This describes the clock setting that I've written to be :
"Ext. Clock; Start-up time 6CK + 0ms; [CKSEL=0000 SUT=00]"
whereas I should have chosen :
"Int. RC Osc. 1MHz; Start-up time: 6CK + 64ms; [CKSEL=0001 SUT=10]"

Otherwise, the other settings are
BODEN=0
BODLEVEL=1
BOOTRST=0
BOOTSZ=00
EESAVE=0
CKOPT=0
SPIEN=0
JTAGEN=0
OCDEN=0

It's a useful website - if you type in the fuse settings near the bottom of the page, it updates to tell you what they mean.

Thanks for updating your reply, and thanks for the circuit diagram you've added. Are you showing how to add a crystal to XTAL1 and XTAL2? I thought that an external clock source and a crystal were different things.
I tried connecting a 16MHz crystal (which is all I have) between XTAL1 and XTAL2 with capacitors as you've described but running the same command as above (avrdude -c usbtiny -p atmega32 -vv) is not successful.

#### spec

##### Well-Known Member
Are you showing how to add a crystal to XTAL1 and XTAL2? I thought that an external clock source and a crystal were different things.
I tried connecting a 16MHz crystal (which is all I have) between XTAL1 and XTAL2 with capacitors as you've described but running the same command as above (avrdude -c usbtiny -p atmega32 -vv) is not successful.
Hi avrfan,

thanks for information.
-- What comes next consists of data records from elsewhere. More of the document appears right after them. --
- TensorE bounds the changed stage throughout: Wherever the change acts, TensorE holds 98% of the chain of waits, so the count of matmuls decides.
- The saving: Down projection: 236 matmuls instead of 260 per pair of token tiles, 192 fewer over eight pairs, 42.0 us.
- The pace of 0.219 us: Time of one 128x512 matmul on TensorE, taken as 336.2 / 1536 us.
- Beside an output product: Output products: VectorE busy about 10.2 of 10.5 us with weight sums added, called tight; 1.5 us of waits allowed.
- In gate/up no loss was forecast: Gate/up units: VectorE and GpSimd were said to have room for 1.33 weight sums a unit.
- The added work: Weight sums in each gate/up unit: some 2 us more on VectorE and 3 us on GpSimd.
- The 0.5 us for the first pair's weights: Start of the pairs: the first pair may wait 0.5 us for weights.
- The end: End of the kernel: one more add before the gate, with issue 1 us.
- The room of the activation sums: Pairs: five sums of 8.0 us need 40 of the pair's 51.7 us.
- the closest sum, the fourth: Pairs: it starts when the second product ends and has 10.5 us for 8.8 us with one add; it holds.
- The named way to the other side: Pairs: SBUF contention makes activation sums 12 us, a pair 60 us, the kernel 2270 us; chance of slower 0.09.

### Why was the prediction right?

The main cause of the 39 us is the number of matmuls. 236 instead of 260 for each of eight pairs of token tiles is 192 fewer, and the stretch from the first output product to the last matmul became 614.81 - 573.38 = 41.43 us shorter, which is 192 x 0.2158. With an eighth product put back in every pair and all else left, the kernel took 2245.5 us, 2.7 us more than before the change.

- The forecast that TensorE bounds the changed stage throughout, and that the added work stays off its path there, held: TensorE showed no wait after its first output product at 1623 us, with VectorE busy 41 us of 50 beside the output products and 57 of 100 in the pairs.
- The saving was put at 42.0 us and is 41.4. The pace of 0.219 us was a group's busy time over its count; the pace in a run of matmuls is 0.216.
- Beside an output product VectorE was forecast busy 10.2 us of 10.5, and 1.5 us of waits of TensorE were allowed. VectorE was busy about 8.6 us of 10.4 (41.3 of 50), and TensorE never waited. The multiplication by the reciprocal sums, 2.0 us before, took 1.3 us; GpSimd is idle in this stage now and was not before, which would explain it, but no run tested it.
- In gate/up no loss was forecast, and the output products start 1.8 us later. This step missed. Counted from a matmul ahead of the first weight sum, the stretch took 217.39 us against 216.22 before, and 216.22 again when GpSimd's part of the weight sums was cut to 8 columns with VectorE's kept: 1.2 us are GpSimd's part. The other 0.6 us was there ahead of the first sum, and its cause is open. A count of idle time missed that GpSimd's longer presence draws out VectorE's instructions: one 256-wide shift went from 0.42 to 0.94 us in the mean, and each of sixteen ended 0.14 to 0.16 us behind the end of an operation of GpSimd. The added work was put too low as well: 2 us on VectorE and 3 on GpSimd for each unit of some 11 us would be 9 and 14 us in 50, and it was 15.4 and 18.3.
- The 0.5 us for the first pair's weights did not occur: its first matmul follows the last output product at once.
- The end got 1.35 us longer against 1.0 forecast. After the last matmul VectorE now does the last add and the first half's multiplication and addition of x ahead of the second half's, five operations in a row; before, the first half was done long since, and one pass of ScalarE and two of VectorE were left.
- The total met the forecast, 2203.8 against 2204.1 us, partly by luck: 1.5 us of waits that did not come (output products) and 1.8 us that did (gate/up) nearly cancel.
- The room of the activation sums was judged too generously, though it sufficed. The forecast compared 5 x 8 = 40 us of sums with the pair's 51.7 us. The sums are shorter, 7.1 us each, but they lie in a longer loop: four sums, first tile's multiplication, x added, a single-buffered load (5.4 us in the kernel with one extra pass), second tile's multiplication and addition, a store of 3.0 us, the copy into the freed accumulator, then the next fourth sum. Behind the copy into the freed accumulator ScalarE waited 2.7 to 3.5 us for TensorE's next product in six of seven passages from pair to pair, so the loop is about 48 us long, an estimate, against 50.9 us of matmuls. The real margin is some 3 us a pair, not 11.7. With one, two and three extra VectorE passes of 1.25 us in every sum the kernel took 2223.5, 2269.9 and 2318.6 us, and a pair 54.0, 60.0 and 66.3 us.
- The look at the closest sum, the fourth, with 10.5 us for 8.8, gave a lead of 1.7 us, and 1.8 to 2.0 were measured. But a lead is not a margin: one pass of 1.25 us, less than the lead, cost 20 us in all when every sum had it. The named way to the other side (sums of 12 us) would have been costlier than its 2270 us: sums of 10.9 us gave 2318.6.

Yes, you are quite correct there are a number of non internal clock sources:
(1) Xtal
(2) Ceramic resonator
(3) RC
(4) External clock

I had not read the ATmega32A data sheet fully or understood fully what you said in your OP.

But generating an external clock (4) only requires the connection of one small package. If this approach is of any interest, just say and specify the frequency you require and what supply voltage you are using for your ATmega32A.

spec

#### Les Jones

##### Well-Known Member
Hi avrfan,
The information on this web page may solve your problem.

Les.

#### avrfan

##### New Member
Hi,

To try to make things easy (?), let's say 5volt, 16MHz. I have a 16MHz crystal.

The longer version is that I am interested in any approach that can allow me to rewrite the fuses with the limited kit that I've got, which rules out high voltage programming, but I do have a 16MHz crystal resonator, and I'm happy to use it and have the MC run at 16MHz.
As I mentioned, I have a 5 volt supply, but I also have a 3.3volt supply that I could use too. My preference is 5V.
Ideally I'd write the fuses to use the internal 1MHz oscillator but if I need to have the chip run at 16MHz as an intermediate step, then I'm happy to do it.
I think that rules in options (3) and (4), and I thought both of those involved connecting to XTAL1 (and XTAL2), so I'm not sure whether option (1) is an entirely separate option that I'm unaware of, but I'm potentially interested in that. I don't think I have a ceramic resonator and don't have a high voltage supply or high voltage programmer, so those are both out.

#### spec

##### Well-Known Member
Hi avarfan,

Perhaps I did not make it clear what I am suggesting which is to use an external clock permanently and leave the fuses as they are.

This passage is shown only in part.